**Problem to work on**. Report every line below that holds the word "goes".
#### Extracted information
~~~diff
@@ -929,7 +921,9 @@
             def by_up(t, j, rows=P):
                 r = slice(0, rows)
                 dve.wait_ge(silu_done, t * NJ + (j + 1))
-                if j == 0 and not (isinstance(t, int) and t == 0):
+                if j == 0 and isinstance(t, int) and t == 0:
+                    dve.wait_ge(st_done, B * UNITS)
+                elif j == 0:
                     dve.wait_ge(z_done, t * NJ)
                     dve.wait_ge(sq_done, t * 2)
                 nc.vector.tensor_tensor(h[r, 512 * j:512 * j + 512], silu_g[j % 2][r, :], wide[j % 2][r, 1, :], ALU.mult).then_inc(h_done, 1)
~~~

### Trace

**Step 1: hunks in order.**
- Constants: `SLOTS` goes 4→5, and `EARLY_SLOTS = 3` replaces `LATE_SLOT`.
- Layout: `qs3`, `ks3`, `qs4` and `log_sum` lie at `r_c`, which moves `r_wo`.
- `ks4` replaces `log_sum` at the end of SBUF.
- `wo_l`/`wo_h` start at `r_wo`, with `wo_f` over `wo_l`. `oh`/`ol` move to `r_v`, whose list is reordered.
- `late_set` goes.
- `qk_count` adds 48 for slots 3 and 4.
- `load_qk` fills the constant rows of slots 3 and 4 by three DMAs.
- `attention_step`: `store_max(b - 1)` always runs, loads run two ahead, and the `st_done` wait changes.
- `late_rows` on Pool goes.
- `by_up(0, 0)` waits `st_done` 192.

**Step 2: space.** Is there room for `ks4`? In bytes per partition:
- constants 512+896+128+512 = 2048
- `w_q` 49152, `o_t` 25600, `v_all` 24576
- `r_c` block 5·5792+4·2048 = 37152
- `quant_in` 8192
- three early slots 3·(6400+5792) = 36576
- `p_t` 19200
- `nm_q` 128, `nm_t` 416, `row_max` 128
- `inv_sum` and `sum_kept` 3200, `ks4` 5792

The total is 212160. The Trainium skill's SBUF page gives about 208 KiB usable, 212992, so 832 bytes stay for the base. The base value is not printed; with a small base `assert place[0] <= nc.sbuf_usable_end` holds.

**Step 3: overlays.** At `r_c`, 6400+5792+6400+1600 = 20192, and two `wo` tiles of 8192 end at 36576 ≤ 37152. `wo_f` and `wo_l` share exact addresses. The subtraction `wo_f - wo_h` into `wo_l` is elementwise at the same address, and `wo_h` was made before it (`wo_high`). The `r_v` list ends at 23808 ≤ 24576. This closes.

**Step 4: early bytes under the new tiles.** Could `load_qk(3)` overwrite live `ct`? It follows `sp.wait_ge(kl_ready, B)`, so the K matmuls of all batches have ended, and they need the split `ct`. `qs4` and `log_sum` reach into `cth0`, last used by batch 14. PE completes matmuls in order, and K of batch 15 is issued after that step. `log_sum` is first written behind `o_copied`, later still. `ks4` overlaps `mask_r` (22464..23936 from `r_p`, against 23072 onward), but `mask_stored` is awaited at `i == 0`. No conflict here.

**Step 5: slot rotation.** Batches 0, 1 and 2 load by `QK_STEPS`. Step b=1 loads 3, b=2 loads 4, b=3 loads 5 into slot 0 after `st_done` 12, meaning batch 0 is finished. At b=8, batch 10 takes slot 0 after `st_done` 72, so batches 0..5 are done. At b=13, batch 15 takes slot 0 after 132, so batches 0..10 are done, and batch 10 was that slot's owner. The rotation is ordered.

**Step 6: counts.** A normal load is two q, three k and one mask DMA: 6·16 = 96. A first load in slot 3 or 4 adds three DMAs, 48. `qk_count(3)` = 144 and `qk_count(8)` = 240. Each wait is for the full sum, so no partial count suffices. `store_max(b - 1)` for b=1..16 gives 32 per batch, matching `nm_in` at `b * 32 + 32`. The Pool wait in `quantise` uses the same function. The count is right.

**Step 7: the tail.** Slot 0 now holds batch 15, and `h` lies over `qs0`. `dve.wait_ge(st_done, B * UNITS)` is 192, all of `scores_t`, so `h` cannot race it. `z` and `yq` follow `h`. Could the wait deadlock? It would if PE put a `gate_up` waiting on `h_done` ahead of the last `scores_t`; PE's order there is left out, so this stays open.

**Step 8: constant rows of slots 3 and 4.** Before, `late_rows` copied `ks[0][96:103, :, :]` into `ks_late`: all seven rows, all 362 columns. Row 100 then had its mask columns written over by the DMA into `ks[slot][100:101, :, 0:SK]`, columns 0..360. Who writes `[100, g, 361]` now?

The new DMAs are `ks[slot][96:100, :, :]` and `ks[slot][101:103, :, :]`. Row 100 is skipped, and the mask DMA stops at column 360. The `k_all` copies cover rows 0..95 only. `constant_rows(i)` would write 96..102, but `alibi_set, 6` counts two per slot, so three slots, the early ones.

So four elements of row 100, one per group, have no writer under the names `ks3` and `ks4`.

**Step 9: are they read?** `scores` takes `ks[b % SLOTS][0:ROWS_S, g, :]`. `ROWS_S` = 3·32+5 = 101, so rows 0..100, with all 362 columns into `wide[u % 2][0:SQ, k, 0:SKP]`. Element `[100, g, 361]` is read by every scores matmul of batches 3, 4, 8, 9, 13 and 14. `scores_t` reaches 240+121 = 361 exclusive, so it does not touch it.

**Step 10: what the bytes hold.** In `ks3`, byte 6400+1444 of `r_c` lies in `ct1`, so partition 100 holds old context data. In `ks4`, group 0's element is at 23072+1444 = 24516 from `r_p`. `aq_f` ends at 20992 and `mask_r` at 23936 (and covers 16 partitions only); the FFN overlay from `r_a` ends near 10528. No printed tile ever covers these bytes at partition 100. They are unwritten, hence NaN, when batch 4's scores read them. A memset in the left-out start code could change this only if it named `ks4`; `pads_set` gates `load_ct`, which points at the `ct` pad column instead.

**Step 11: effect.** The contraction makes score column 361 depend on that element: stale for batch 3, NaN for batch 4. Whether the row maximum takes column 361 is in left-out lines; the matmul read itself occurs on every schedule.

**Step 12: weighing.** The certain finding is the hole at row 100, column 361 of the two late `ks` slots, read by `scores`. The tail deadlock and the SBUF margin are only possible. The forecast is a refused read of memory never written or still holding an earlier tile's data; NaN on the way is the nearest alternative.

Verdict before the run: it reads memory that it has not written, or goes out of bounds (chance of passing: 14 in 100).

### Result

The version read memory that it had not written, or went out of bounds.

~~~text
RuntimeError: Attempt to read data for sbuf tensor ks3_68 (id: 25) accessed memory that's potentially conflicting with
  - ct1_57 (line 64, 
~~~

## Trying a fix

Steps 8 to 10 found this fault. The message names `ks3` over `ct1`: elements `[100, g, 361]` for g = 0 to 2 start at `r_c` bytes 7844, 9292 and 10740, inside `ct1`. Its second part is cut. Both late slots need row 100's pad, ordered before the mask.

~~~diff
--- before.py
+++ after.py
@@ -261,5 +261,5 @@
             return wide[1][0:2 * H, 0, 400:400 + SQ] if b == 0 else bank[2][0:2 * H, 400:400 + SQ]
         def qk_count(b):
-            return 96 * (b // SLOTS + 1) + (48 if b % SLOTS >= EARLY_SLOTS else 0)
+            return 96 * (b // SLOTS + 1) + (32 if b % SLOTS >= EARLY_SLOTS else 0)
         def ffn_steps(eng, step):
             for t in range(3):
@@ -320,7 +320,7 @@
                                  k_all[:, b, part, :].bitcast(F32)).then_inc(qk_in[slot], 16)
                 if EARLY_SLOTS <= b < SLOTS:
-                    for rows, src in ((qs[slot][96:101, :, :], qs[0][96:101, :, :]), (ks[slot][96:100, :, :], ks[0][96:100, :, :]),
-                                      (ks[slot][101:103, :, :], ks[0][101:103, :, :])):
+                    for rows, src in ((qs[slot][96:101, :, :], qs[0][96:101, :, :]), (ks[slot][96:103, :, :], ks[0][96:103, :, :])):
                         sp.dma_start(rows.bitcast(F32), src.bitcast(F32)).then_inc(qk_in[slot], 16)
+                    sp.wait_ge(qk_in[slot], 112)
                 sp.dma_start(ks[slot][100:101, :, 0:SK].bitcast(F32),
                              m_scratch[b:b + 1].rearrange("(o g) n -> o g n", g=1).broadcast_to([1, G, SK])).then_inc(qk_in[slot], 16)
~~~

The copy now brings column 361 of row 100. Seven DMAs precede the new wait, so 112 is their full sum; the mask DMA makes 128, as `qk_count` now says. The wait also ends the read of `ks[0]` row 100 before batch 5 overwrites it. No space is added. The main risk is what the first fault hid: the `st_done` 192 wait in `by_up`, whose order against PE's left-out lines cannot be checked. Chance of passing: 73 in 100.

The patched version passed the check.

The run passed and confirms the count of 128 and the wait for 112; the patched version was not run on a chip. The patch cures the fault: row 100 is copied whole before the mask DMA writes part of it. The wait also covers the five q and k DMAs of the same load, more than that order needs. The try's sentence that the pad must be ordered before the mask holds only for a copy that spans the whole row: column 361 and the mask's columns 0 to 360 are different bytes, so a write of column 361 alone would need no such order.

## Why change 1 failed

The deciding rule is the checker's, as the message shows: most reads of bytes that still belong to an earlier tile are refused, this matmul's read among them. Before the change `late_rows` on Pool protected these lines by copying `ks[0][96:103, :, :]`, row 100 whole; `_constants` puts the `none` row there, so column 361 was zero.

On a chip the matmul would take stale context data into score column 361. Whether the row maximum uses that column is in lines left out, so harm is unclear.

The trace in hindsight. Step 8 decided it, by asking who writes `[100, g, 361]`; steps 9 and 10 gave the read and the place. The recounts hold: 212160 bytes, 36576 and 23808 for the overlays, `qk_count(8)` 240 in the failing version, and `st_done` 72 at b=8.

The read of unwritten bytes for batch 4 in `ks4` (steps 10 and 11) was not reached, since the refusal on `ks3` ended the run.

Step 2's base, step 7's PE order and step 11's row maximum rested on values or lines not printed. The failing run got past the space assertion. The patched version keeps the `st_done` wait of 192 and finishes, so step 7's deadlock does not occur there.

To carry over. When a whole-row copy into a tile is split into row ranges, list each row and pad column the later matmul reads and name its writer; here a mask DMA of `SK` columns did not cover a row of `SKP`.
########
**Task answer**.
- Constants: `SLOTS` goes 4→5, and `EARLY_SLOTS = 3` replaces `LATE_SLOT`.
- `late_set` goes.
- `late_rows` on Pool goes.
Verdict before the run: it reads memory that it has not written, or goes out of bounds (chance of passing: 14 in 100).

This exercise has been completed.